Mr. Doerflinger, would you come back? Mr. Sandel would like to
ask a question.
PROF. SANDEL: Did I understand you correctly
to suggest that you would favor or support a compromise that might
regulate, federally regulate embryo research, even though you might
oppose that research, provided it were not federally funded, or
did I misunderstand?
MR. DOERFLINGER: Well, I think a federal regulation
that said, for example — and I don't know how you would have to
find the federal jurisdiction to do this, perhaps through the interstate
commerce clause — a federal law that said — well, there's a federal
law proposed right now that has passed the House that says you may
not do research involving cloning of embryos. That leaves the field
of both privately and publicly funded research involving so-called
spare embryos completely alone.
I consider that, from the total field of embryo research, that's
a regulation. It's a law against one of the worst abuses that involves
positively creating embryos for research, possibly in great numbers,
and leaves the rest of the field alone.
Leaving the rest of the field alone is not by itself a mark of
moral approval. It may just be a decision that there's no sufficient
consensus to act against it.
And I'm something of a fan of Thomas Aquinas, who said there is
a large area of moral wrong, that it may not be feasible or even
appropriate to pass civil laws against.
So there are a lot of opportunities. The FDA is one model in which,
by achieving a consensus on one particular area that goes beyond
the societal consensus one is not necessarily approving, but only
leaving for another day, things that go short of that.
Does that make sense?
CHAIRMAN KASS: I think the comment raises for
us, I think, a difficulty that when we're at the point where we
would want to offer recommendations we would have to face the various
obstacles that George Annas alluded to, various parties on all sides
who, on the one hand, don't want the kind of opening that would
lead to certain curtailment and, on the other hand, don't want to
pronounce with public blessings those things that they regard to
be a moral problem we will have to grapple with.
Let me thank once again our guests. Let me thank members of the
council for your loyalty and stalwart participation, members of
the public for joining us. Safe travel and godspeed. We'll see you
PROF. GEORGE: Could I just take one moment before
we break to fulfill a promise to President Didier Sicard of the
French Bioethics Council?
CHAIRMAN KASS: Please.
PROF. GEORGE: Yes.
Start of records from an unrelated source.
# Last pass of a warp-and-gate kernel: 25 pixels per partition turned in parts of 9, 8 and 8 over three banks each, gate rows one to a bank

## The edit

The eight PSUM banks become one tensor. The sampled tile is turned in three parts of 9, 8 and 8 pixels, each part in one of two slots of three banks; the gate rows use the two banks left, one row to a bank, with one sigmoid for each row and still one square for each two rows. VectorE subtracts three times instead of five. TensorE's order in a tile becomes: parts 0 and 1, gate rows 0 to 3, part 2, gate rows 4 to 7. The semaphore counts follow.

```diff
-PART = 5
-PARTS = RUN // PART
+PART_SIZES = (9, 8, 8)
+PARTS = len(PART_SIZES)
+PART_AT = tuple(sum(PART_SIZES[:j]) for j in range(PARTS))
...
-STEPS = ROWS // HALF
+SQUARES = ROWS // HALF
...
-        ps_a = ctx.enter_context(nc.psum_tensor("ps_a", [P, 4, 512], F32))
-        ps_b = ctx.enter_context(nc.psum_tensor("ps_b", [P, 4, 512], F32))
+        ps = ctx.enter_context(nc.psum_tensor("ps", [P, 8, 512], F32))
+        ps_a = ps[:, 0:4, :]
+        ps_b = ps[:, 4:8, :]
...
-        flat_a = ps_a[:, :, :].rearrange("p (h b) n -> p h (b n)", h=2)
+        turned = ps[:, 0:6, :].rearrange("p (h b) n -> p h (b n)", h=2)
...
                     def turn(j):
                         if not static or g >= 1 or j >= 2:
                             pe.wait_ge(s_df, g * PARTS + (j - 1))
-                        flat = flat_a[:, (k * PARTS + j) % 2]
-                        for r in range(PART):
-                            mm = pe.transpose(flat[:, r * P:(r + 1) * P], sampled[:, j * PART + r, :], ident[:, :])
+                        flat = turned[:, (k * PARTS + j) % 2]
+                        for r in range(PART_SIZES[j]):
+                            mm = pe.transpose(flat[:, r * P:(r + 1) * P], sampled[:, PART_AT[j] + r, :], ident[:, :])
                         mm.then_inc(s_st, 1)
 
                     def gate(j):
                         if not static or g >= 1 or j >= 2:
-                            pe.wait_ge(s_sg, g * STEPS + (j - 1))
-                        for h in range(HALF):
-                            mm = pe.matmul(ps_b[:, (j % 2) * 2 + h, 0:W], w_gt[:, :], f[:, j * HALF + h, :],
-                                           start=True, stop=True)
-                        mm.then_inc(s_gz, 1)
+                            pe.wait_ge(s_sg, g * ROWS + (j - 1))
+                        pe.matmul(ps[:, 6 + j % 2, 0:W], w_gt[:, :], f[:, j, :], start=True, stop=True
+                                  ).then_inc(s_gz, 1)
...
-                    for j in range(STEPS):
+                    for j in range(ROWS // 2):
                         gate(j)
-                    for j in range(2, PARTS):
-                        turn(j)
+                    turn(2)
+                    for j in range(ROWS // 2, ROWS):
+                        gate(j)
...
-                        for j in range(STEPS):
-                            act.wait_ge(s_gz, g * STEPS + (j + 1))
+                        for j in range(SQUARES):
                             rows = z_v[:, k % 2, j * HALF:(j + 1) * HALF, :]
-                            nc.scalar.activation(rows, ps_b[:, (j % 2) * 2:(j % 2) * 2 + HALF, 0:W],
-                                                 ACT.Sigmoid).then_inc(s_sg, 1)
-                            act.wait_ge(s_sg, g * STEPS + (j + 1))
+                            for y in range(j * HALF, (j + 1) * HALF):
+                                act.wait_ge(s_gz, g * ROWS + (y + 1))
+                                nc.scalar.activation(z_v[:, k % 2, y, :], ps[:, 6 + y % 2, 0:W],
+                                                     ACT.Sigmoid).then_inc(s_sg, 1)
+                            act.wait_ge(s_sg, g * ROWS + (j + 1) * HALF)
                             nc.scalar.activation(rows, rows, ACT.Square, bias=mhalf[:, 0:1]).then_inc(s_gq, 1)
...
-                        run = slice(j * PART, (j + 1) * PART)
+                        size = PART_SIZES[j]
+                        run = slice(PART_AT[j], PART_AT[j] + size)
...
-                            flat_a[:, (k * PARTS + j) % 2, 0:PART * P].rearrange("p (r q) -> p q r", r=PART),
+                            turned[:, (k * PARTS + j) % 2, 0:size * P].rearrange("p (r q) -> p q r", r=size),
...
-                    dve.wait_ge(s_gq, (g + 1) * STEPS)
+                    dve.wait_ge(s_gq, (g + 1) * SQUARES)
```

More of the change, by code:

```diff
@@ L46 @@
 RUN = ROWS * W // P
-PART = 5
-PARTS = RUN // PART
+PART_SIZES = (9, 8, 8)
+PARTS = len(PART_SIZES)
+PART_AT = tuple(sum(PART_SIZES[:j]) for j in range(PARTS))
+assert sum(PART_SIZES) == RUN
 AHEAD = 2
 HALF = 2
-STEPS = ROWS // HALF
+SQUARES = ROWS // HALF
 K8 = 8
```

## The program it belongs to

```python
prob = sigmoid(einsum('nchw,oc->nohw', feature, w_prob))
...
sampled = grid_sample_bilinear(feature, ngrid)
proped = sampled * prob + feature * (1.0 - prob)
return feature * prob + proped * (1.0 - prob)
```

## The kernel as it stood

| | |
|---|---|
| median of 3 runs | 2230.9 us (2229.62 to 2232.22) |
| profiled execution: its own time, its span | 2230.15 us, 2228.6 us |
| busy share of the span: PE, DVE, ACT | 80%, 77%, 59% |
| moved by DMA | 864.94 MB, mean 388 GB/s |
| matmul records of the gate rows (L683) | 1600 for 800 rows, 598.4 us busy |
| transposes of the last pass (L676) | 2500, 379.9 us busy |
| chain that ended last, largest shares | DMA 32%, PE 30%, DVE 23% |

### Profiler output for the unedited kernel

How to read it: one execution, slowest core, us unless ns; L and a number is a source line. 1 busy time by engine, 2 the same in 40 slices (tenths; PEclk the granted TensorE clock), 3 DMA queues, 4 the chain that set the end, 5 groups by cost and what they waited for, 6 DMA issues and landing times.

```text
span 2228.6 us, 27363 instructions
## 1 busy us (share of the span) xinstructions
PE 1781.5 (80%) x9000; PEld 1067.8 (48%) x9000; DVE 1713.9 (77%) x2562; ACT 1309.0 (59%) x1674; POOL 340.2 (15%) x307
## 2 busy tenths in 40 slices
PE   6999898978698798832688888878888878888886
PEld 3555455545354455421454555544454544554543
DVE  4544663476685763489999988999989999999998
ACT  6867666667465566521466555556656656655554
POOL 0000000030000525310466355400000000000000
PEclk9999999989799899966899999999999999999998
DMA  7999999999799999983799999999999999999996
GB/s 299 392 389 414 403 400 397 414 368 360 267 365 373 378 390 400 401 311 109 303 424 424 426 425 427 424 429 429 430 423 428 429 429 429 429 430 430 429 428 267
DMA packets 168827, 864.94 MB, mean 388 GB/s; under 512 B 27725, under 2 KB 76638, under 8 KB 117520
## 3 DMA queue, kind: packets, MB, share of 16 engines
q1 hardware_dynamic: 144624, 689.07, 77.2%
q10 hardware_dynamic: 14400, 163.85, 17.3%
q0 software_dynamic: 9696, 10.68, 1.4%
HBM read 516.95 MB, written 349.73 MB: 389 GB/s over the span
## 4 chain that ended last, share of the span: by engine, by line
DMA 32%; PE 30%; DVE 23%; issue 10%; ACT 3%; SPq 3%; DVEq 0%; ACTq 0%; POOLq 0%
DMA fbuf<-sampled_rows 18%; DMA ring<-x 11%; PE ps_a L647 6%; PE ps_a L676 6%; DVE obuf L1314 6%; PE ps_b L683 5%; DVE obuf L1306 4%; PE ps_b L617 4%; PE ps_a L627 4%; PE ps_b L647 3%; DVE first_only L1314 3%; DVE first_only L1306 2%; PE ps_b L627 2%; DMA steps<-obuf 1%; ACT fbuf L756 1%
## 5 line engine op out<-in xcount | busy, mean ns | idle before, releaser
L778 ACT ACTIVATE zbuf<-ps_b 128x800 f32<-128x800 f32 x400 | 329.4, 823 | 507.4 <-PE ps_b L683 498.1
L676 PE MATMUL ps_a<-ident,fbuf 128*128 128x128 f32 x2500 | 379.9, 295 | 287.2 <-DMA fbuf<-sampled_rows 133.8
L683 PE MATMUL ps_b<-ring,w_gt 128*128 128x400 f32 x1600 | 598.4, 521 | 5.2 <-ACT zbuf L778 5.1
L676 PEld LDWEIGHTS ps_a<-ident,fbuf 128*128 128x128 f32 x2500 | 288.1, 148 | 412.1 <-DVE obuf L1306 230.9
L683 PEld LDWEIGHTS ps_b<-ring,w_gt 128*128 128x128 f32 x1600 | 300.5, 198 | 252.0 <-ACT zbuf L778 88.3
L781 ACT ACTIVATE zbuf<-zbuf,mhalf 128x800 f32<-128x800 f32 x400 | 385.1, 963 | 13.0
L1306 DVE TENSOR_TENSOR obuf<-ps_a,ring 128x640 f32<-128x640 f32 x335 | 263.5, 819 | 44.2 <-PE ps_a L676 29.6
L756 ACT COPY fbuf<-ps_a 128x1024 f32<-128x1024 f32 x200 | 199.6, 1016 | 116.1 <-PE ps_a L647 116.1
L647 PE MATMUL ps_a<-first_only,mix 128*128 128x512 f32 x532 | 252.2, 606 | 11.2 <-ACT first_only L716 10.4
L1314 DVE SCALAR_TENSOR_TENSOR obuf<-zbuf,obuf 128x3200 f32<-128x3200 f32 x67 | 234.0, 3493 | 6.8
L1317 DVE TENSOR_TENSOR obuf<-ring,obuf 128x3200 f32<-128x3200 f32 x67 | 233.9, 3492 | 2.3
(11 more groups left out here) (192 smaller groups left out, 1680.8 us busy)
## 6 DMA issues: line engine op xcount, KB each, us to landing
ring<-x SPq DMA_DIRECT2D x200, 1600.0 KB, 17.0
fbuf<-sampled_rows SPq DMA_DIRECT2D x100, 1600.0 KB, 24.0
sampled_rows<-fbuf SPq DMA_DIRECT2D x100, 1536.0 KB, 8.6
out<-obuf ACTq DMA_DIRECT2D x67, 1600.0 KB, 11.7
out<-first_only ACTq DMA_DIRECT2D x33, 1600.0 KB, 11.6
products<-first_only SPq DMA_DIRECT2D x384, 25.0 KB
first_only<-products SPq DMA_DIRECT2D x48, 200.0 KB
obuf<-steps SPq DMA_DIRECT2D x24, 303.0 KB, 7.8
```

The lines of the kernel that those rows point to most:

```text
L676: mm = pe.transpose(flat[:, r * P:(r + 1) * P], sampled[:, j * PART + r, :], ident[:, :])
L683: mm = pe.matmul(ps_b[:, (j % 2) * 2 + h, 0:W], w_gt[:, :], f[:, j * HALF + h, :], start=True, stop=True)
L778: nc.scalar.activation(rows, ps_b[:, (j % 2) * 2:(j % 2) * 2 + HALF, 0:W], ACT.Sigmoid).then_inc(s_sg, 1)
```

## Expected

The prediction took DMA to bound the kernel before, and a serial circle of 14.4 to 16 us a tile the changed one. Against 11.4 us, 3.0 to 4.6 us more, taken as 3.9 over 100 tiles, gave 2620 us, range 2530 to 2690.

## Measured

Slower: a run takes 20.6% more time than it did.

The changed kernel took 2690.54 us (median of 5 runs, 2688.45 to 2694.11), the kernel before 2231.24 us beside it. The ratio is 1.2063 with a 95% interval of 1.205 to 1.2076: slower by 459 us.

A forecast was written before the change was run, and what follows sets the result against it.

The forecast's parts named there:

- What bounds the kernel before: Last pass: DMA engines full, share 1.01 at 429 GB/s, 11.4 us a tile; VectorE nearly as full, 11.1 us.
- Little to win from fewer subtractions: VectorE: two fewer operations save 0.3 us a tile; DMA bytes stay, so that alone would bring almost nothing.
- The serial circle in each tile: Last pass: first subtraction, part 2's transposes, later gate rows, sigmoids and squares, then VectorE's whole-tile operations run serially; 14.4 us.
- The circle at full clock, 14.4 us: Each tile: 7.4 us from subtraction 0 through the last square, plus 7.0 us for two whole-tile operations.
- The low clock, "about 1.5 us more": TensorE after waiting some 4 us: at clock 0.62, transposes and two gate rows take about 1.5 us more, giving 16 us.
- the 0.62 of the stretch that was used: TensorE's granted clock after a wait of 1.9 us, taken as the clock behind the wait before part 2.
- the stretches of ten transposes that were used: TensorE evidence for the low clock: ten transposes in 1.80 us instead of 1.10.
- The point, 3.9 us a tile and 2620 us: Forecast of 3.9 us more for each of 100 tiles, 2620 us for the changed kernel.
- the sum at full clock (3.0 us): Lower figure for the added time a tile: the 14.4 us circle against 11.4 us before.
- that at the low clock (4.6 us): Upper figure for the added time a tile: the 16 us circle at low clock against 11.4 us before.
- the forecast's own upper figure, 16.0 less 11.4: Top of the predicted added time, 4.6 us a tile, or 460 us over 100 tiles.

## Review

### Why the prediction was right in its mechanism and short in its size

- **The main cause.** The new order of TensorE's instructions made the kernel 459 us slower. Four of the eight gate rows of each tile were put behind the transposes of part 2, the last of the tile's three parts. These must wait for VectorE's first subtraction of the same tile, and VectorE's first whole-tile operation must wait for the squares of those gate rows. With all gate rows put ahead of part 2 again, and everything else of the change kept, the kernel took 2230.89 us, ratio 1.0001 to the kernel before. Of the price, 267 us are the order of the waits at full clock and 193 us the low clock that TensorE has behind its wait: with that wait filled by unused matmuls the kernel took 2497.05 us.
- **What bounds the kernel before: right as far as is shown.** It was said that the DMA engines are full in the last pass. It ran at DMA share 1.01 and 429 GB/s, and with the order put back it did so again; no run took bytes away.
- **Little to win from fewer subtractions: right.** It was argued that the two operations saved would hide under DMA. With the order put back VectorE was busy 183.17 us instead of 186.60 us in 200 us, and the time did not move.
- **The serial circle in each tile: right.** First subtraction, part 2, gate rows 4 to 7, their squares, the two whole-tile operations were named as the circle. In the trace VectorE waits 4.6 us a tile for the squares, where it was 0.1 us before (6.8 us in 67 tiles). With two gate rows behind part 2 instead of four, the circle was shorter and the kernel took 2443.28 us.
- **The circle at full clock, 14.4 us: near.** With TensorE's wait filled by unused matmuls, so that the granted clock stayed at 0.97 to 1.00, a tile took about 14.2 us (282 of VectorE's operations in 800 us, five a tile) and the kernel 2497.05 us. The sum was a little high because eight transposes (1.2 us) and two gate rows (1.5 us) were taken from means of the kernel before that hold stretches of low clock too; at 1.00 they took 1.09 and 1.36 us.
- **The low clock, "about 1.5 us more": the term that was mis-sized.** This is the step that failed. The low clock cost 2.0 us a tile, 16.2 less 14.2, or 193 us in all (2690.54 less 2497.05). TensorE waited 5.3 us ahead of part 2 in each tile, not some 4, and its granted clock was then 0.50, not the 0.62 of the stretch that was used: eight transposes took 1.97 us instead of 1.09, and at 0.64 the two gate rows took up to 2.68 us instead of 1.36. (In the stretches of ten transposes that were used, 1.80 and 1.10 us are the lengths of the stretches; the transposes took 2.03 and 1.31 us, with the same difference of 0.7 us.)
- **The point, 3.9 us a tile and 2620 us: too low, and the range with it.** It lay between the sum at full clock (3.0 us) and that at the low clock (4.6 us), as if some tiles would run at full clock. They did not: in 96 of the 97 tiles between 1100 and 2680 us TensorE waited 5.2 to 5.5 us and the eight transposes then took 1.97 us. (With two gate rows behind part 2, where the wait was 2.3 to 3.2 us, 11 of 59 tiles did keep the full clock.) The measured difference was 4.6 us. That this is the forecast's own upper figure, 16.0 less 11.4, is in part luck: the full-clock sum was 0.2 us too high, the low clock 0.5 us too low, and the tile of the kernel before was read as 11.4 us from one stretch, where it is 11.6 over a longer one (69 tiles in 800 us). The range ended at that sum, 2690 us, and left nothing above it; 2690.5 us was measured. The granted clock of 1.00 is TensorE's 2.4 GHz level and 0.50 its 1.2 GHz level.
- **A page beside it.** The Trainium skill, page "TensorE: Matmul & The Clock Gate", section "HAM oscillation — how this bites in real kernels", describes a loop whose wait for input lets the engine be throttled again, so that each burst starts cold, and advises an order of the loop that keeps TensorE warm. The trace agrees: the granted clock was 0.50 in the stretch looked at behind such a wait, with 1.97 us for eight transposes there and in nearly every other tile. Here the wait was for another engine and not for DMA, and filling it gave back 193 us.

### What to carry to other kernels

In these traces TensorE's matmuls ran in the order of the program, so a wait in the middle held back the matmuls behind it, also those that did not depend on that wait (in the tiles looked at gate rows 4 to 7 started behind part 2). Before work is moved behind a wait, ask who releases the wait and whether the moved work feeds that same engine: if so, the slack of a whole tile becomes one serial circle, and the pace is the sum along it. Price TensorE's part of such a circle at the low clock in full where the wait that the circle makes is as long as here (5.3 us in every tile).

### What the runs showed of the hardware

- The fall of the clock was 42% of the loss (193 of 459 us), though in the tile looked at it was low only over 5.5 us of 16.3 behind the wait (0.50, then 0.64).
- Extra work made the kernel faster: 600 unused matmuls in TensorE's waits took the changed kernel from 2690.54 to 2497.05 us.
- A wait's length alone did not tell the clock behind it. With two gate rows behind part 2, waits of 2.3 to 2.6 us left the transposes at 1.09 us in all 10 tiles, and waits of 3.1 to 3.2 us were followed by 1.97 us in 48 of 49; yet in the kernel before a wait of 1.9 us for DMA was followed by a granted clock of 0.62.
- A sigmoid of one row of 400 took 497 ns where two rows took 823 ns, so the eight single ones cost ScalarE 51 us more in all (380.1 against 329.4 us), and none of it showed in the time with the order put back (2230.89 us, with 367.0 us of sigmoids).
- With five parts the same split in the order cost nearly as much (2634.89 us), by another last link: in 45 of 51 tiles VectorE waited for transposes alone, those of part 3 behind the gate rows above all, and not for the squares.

I was received very graciously
representing the council and the United States at the 20th anniversary
of the Comite Consultatif National d'Ethique, the French Bioethics
Council. President Sicard asked me, in particular, to convey regards
and compliments to Chairman Kass and to the council.
He and a number of other representatives who were there representing
various nations from Japan to Luxembourg indicated that they had
read with considerable interest our report on human cloning, and
we were congratulated consistently by people for the thoroughness
of the report and for its analytic rigor.
And people in particular noted that this was true across the range
or spectrum of opinions represented on the report.
I did get the — I hope I'm not deceiving myself — but I did
get the very clear sense that this was not simply polite talk or
There was a certain amount of diplomatic nicety going on in other
regards, I think, pertaining to my being there at this time as a
representative of the United States, but with regard to the compliments
that were paid to the cloning report, as I say, my impression was
that they were very sincere.
So it really is a pleasure for me to fulfill this promise to President
Sicard and to convey compliments and regards to the council and
to Chairman Kass.
CHAIRMAN KASS: Thank you.
The meeting is adjourned.
(Whereupon, 12:06 p.m., the meeting in the
above-entitled matter was adjourned.)